Para o jurista, o STF se desmoralizou porque deixou de agir como um órgão colegiado: "O Supremo está se enterrando. Primeiro, como órgão moderador, que ele já deixou de ser, por estar muito politizado. Deixou de ser moderador. Segunda função: uniformizar regras. Eles não uniformizam regras, porque cada ministro decide de seu jeito".

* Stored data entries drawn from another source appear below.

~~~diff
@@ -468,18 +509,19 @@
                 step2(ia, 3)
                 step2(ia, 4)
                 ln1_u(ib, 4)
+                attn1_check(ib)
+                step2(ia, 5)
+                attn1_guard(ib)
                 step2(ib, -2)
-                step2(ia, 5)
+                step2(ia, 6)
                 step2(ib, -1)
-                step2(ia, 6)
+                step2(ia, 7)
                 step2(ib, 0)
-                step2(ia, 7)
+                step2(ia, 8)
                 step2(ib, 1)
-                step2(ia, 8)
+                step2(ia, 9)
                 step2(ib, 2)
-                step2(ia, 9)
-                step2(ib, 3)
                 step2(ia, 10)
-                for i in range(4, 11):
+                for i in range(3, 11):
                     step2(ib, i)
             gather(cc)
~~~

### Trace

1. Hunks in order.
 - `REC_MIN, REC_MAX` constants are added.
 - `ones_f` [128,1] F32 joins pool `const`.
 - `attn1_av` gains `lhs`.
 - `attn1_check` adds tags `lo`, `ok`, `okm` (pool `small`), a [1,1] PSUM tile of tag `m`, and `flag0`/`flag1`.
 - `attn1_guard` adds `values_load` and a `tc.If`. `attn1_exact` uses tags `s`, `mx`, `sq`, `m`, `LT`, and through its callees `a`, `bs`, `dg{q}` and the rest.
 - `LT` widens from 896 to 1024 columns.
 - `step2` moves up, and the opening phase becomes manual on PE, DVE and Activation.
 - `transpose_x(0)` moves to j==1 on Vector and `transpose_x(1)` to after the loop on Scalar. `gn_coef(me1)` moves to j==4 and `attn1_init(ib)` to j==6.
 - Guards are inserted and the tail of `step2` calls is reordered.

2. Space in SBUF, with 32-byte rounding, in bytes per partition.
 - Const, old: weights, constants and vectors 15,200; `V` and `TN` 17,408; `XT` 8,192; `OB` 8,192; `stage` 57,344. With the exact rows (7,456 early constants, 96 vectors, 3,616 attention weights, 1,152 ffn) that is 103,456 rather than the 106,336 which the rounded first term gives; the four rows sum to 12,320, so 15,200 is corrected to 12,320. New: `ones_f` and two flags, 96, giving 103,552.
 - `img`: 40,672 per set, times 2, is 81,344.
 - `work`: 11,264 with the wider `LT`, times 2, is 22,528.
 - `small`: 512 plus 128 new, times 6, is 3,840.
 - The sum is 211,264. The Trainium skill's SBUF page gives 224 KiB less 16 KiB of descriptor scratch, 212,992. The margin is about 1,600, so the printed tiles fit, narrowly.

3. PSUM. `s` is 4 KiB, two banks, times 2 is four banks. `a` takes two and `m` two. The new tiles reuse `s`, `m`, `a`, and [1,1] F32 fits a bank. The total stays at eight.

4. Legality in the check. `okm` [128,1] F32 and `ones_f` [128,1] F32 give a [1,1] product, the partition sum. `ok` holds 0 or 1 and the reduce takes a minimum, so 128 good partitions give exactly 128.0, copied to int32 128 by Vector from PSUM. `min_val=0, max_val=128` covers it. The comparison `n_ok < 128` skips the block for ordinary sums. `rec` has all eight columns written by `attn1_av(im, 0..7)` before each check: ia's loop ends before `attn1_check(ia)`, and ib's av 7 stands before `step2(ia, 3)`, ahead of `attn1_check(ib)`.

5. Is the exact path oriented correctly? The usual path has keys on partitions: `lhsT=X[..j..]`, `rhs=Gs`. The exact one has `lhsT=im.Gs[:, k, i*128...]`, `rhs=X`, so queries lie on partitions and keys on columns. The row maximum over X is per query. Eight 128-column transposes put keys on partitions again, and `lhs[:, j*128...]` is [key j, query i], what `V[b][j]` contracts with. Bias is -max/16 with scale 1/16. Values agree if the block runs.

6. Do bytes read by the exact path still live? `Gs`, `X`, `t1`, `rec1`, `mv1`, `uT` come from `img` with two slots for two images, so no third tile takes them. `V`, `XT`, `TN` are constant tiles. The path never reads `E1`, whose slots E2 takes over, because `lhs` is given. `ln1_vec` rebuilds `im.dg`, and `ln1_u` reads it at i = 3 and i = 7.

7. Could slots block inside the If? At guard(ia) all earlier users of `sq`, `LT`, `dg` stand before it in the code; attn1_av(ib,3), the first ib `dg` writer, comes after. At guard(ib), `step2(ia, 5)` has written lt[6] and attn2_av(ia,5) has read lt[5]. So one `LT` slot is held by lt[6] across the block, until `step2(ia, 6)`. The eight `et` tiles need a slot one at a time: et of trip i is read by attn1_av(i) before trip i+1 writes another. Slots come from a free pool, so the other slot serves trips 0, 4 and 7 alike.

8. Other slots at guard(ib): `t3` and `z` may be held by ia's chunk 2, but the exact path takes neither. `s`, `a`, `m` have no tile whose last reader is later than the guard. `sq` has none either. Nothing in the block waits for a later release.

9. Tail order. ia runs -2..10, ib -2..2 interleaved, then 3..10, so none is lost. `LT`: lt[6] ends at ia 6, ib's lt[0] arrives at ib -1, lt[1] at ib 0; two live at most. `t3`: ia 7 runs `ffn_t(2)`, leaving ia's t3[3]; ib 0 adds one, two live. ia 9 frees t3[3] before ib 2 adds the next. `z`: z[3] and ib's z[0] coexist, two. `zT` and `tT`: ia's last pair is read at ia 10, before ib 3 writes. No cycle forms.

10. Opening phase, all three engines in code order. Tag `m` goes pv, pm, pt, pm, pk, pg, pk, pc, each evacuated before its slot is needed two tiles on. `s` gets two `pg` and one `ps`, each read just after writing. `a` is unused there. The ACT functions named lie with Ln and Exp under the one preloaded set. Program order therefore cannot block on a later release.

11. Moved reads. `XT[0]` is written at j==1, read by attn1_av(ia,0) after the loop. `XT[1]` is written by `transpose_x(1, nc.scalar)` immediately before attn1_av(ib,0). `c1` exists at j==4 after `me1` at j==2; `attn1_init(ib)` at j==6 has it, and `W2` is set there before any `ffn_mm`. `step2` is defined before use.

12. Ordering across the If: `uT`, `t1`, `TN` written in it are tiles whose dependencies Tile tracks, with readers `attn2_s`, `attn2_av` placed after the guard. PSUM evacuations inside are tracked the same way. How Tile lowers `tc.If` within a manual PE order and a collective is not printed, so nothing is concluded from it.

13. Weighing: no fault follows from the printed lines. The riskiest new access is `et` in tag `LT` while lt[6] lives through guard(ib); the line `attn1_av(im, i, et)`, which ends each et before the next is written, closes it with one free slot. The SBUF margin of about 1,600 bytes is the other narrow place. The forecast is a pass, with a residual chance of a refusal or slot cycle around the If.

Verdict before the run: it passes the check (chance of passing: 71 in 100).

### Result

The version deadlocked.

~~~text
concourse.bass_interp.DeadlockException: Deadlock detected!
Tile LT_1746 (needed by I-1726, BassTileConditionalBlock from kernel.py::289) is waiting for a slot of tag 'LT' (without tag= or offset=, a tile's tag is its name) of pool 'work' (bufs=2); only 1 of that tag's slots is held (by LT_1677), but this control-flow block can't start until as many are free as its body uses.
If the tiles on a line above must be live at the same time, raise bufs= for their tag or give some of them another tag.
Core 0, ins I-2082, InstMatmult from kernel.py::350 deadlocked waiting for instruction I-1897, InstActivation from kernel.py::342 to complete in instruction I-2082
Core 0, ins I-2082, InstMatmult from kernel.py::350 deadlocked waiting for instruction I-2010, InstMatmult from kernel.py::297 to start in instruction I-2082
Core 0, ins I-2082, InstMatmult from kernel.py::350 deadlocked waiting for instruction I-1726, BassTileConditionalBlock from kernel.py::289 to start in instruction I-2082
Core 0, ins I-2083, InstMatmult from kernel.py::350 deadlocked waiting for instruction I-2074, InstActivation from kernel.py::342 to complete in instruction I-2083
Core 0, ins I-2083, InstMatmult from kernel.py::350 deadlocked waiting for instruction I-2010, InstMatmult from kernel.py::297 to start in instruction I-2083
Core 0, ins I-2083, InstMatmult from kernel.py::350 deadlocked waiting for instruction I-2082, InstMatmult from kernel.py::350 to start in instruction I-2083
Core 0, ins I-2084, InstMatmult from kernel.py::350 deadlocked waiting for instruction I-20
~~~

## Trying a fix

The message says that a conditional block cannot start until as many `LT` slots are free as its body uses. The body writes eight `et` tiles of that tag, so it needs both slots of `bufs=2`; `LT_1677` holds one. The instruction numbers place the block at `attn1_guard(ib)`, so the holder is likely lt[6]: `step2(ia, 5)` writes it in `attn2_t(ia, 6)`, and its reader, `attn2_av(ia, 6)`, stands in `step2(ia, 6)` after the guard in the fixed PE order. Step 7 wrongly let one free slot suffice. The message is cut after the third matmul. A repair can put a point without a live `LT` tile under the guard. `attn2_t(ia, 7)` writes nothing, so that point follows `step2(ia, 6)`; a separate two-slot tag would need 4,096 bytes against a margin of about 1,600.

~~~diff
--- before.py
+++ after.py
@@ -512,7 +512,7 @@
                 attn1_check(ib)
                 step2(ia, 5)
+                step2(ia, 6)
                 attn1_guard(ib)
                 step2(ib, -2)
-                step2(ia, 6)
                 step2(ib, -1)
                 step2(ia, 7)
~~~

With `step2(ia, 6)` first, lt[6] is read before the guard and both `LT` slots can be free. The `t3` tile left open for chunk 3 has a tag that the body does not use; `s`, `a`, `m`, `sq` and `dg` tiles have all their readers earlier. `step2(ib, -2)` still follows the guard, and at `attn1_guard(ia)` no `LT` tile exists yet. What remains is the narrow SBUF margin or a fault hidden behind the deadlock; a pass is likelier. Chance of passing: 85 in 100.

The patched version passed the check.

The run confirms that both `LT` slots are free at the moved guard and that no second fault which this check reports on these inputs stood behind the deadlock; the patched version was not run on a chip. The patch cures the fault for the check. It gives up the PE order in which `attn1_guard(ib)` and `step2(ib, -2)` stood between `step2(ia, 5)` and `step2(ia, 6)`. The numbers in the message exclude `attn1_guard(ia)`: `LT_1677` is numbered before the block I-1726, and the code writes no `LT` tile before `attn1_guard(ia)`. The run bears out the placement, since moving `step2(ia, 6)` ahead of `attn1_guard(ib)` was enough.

O poder de ministros impedirem a conclusão de julgamentos, pedindo vista de processos e retendo-os por tempo indeterminado, foi alvo de ataque pelo professor: "Outra desgraça do Supremo é o poder de obstrução. Um ministro obstrui tudo. Dias Toffoli pediu vista do foro privilegiado, e um está obstruindo o posicionamento de oito. O Gilmar ficou com aquela história de financiamento eleitoral de empresas por mais de um ano. Ele obstruiu sozinho o posicionamento do Supremo. Esse poder de obstrução individual massacra a ideia de colegialidade. O Supremo não é hoje um colegiado. O Supremo é hoje individualizado, e esse poder de obstrução é feroz. Isso é absurdo. A regra é clara, tem que devolver em duas sessões. Mas eles não cumprem a regra. Então, o Supremo está desmoronando, porque tinha que cumprir esses papéis e não está cumprindo. Para consertar isso, tem que ter um presidente forte, com personalidade forte, que crie regras e faça valer essas regras, que diga 'A posição do Supremo é esta, ninguém pode votar em contrário'. Precisa botar ordem na casa".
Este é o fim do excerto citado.